__TASK ITEM__. Repeat exactly the opening lines of the records, ending with the line that contains "How to read".

__RECORDED DATA__.

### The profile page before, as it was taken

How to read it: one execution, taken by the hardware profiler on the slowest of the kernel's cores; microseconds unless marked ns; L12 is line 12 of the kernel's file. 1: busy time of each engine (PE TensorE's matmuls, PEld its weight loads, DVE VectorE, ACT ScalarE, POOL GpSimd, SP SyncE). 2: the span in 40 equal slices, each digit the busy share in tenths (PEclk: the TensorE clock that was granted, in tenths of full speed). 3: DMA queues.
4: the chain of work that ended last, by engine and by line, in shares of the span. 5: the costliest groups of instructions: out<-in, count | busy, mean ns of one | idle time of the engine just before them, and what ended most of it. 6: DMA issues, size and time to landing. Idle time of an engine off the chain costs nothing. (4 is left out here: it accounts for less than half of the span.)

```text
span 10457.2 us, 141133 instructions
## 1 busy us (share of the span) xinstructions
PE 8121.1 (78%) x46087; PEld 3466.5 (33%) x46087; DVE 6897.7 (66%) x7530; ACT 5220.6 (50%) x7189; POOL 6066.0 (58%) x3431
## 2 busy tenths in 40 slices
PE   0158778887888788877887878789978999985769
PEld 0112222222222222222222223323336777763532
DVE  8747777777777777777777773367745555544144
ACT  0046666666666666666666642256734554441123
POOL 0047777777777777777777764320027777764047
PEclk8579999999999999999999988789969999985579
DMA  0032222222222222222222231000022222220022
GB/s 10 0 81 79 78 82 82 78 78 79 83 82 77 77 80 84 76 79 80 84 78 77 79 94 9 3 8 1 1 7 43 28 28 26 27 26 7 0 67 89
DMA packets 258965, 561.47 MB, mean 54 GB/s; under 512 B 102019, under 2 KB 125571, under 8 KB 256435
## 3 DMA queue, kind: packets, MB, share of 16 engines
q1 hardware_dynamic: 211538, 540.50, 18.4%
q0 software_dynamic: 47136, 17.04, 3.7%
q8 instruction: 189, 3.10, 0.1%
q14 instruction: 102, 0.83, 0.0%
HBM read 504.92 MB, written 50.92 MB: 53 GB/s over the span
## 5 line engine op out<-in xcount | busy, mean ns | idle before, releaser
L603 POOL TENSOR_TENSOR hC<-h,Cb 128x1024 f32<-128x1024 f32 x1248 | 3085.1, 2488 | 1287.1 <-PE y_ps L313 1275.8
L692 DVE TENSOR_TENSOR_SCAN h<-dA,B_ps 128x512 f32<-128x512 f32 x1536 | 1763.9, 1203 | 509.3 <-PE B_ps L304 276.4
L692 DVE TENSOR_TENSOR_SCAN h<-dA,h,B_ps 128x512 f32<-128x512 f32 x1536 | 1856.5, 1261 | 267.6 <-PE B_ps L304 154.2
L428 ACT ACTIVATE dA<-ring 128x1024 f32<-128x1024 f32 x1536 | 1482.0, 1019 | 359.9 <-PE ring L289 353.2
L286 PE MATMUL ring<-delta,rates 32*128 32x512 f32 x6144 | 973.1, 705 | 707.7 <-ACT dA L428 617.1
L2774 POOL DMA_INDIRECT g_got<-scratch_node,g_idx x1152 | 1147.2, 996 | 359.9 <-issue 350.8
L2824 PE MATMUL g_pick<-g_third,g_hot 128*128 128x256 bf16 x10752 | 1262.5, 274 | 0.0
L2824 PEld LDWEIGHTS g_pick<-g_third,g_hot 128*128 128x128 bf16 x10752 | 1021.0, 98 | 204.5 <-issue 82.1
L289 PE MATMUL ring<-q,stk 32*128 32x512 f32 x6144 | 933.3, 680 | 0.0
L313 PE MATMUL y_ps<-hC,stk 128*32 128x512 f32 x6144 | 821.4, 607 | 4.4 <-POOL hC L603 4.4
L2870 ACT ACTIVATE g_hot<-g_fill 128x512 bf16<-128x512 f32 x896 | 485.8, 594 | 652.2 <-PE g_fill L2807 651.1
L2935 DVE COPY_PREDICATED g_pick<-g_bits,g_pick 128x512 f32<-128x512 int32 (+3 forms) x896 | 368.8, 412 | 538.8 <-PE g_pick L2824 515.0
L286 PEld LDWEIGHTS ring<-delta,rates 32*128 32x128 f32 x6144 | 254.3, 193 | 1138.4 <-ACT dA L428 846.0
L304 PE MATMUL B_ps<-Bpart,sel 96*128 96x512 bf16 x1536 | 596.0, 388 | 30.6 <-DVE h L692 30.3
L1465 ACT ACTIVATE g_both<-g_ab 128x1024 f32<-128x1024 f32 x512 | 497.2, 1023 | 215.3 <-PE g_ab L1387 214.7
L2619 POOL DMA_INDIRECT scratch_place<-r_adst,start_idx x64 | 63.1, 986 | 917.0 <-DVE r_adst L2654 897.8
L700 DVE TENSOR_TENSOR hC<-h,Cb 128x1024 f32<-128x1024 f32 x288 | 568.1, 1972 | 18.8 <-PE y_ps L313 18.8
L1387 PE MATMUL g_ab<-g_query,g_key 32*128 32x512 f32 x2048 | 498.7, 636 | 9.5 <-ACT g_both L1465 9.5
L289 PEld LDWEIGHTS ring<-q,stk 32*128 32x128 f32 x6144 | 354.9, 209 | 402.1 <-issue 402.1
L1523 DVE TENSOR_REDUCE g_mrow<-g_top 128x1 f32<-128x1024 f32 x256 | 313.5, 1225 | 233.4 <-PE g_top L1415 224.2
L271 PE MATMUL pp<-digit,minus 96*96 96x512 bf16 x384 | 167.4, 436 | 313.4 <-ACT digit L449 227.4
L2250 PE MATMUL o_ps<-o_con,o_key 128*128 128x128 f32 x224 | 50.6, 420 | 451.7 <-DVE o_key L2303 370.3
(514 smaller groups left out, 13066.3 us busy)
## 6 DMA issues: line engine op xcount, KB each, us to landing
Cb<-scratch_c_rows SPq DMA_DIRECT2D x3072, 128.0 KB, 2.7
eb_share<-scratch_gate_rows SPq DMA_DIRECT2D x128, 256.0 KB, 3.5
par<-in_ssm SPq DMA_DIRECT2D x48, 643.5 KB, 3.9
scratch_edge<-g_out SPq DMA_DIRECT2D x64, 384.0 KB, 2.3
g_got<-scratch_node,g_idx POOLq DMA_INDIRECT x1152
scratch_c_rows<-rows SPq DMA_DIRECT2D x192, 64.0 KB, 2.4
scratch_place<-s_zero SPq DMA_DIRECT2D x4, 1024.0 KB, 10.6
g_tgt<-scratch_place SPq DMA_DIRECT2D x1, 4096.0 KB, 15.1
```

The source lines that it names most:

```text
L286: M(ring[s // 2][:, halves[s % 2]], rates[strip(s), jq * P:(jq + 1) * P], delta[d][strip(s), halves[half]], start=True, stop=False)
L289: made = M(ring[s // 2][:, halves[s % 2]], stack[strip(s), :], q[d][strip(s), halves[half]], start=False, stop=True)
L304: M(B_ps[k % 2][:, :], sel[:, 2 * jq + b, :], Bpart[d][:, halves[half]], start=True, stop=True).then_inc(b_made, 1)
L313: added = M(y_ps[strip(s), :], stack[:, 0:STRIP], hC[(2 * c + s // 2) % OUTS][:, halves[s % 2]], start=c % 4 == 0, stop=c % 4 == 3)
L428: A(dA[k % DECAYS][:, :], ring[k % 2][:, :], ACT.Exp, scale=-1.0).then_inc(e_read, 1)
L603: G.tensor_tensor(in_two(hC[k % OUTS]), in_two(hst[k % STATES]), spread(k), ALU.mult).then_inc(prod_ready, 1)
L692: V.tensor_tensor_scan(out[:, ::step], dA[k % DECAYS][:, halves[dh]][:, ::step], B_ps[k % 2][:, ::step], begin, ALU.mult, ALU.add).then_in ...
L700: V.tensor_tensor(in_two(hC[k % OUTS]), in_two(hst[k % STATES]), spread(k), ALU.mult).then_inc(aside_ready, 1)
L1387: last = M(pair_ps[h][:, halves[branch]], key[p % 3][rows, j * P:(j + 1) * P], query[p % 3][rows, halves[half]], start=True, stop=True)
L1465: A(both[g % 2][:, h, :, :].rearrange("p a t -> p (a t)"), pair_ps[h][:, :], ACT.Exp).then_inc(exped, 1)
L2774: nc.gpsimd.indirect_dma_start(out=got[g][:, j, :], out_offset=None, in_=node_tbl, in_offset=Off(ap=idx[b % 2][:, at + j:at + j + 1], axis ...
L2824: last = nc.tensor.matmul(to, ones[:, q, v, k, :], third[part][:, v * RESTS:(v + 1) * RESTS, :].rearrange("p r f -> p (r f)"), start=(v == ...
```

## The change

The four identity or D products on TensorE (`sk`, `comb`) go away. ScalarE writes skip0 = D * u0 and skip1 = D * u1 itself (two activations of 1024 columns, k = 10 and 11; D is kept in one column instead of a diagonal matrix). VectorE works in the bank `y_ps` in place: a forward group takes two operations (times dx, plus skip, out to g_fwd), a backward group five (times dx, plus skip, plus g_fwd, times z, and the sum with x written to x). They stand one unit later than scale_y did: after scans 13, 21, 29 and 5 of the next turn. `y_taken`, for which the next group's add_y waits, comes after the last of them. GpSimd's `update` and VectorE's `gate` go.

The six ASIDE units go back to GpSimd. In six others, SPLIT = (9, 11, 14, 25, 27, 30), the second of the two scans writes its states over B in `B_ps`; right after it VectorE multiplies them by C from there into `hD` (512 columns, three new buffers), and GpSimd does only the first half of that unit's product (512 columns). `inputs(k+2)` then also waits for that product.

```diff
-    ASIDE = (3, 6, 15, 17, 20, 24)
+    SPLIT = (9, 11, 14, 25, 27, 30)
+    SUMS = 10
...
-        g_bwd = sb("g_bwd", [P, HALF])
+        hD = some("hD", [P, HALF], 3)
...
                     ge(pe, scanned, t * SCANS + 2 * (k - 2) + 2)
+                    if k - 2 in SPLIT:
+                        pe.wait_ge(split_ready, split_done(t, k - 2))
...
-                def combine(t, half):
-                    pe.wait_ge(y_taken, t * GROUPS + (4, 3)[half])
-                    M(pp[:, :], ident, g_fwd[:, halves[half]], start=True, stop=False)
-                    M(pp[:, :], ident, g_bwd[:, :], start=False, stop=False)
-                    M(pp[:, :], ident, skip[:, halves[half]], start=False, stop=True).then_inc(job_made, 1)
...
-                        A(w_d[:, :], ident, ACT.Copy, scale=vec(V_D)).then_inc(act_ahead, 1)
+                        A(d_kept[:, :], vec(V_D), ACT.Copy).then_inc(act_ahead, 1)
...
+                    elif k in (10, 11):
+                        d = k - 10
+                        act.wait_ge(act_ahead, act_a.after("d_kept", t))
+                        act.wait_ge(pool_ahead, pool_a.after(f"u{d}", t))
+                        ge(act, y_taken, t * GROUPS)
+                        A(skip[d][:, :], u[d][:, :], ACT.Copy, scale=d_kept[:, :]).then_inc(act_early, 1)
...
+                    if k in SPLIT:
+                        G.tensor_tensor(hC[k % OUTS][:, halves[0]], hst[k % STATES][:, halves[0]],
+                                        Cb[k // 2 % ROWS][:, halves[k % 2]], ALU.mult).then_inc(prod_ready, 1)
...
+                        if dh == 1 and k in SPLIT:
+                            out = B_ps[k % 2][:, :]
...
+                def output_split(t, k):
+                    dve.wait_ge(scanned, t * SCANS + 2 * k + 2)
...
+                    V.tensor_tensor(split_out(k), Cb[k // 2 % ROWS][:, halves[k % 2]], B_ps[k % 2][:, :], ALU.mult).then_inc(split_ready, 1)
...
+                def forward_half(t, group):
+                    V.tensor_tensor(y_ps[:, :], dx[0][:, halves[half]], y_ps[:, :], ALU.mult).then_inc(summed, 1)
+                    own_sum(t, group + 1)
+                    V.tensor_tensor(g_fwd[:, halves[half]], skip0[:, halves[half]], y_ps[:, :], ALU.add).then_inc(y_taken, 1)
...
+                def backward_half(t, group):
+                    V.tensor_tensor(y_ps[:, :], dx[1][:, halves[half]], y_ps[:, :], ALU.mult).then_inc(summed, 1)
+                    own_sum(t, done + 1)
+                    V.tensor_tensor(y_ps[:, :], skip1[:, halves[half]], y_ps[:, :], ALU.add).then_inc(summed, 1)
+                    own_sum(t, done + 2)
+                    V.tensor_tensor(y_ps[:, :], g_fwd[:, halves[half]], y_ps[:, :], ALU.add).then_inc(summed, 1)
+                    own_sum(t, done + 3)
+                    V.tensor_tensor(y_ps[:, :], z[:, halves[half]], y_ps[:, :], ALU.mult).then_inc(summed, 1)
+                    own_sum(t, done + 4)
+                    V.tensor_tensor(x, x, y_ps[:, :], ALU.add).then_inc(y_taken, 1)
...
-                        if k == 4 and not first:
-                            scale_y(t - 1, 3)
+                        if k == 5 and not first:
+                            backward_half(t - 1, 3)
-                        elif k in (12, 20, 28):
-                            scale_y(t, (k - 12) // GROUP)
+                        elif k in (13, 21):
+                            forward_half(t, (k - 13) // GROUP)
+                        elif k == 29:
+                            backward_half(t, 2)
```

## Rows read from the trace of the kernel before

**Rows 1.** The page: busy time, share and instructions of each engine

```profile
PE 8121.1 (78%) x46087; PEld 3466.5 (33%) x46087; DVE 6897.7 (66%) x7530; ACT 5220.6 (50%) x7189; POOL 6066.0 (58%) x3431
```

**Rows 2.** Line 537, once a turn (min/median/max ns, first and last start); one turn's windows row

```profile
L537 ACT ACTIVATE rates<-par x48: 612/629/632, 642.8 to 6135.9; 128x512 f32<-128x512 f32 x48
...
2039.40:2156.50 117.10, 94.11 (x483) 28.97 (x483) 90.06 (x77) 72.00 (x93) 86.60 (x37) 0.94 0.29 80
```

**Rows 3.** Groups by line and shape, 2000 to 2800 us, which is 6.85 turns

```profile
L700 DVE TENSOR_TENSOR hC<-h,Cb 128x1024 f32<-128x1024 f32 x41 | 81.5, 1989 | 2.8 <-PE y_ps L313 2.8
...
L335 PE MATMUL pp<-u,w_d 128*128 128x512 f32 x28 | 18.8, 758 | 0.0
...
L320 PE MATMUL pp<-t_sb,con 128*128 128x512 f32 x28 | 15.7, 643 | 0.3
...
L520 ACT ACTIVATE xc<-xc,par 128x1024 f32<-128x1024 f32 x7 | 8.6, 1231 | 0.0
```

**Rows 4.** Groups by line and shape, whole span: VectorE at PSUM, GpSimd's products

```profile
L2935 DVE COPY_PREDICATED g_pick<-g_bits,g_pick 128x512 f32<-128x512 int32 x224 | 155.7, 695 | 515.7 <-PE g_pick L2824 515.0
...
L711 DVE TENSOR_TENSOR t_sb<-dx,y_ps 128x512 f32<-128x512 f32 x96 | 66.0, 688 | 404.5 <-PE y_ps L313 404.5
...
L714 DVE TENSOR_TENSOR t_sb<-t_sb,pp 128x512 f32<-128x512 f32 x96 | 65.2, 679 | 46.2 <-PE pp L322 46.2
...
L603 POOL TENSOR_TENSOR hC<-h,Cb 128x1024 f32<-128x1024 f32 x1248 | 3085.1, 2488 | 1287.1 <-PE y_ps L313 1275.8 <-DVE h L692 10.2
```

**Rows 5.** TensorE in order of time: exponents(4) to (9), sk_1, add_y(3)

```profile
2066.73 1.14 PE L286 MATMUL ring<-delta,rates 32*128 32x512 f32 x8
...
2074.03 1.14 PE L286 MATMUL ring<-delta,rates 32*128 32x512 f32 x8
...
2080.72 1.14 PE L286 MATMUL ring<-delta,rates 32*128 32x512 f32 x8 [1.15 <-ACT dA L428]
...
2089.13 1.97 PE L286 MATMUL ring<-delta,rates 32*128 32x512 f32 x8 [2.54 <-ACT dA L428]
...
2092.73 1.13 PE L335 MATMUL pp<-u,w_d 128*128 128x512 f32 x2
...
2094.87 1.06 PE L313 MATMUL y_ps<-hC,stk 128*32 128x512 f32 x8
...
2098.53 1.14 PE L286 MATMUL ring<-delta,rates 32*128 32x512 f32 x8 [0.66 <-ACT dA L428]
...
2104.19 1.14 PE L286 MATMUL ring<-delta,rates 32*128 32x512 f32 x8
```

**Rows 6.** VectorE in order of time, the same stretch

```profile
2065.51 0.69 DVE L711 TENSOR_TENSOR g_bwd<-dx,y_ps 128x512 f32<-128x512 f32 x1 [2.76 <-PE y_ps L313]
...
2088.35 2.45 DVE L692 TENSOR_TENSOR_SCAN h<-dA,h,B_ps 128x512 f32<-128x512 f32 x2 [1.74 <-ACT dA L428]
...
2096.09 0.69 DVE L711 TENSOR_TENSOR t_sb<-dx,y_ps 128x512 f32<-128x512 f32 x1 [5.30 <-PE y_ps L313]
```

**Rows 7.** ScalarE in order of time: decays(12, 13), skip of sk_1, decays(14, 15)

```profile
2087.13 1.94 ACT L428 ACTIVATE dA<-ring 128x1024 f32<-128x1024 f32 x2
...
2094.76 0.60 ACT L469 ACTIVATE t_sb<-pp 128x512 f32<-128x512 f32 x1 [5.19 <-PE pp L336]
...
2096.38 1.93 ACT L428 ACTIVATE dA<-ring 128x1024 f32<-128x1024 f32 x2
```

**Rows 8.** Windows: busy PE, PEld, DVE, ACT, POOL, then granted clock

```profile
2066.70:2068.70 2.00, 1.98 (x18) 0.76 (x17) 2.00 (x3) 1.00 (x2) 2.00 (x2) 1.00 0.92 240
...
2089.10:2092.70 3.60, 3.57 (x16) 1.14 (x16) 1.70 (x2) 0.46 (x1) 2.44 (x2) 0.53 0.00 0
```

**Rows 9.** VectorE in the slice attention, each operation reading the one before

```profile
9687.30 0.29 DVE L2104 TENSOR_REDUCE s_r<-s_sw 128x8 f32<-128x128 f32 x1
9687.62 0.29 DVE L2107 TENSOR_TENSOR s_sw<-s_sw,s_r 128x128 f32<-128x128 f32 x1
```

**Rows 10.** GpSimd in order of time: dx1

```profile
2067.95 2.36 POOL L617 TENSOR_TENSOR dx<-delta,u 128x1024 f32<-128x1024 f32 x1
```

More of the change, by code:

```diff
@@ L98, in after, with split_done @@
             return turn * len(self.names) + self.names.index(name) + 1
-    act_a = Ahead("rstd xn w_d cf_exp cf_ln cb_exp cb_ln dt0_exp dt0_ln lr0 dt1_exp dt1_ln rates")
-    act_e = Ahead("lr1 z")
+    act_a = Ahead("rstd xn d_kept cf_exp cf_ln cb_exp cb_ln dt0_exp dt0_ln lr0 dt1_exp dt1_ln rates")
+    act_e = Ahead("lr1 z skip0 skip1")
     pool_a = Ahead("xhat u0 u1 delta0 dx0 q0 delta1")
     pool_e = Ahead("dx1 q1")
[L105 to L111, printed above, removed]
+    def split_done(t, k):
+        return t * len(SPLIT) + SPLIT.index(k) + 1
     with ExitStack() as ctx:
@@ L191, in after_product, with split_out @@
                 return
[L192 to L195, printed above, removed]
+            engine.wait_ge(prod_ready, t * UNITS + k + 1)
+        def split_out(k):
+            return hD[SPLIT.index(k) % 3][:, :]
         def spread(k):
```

__REPLY__.
### The profile page before, as it was taken

How to read it: one execution, taken by the hardware profiler on the slowest of the kernel's cores; microseconds unless marked ns; L12 is line 12 of the kernel's file. 1: busy time of each engine (PE TensorE's matmuls, PEld its weight loads, DVE VectorE, ACT ScalarE, POOL GpSimd, SP SyncE). 2: the span in 40 equal slices, each digit the busy share in tenths (PEclk: the TensorE clock that was granted, in tenths of full speed). 3: DMA queues.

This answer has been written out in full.